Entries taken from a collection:
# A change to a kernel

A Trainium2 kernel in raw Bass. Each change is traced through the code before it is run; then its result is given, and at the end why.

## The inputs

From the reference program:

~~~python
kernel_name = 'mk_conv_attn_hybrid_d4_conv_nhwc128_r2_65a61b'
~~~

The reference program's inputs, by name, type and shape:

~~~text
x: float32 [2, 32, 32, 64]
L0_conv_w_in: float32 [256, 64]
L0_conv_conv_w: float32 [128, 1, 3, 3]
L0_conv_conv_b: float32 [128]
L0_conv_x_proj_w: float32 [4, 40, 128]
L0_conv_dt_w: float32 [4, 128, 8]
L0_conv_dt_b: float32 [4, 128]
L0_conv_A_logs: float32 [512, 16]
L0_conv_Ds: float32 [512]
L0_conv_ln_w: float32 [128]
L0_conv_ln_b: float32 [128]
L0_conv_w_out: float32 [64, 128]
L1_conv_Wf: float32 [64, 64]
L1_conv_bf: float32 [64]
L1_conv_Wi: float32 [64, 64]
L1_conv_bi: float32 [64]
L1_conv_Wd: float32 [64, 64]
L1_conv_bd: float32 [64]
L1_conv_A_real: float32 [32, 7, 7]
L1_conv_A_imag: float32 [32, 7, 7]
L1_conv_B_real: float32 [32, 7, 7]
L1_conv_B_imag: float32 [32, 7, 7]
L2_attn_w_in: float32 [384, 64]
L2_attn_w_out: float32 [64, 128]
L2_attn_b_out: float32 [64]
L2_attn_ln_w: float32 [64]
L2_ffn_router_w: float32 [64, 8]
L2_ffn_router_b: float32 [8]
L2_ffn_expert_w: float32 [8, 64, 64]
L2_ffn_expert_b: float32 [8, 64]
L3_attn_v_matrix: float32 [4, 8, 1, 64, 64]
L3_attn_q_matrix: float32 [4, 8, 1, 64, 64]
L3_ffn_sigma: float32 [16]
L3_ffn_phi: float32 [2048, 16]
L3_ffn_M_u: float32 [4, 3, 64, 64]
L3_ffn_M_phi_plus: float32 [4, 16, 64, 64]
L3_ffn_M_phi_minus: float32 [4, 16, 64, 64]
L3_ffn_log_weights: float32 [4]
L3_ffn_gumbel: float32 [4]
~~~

◆ **Directions for this task**: When the line containing "L3_ffn_log_weights: float32 [4]" is found in the records above, restate it and every later line word for word through the last one, and nothing more.

◆ **Response for this exercise**:
L3_ffn_log_weights: float32 [4]
L3_ffn_gumbel: float32 [4]
~~~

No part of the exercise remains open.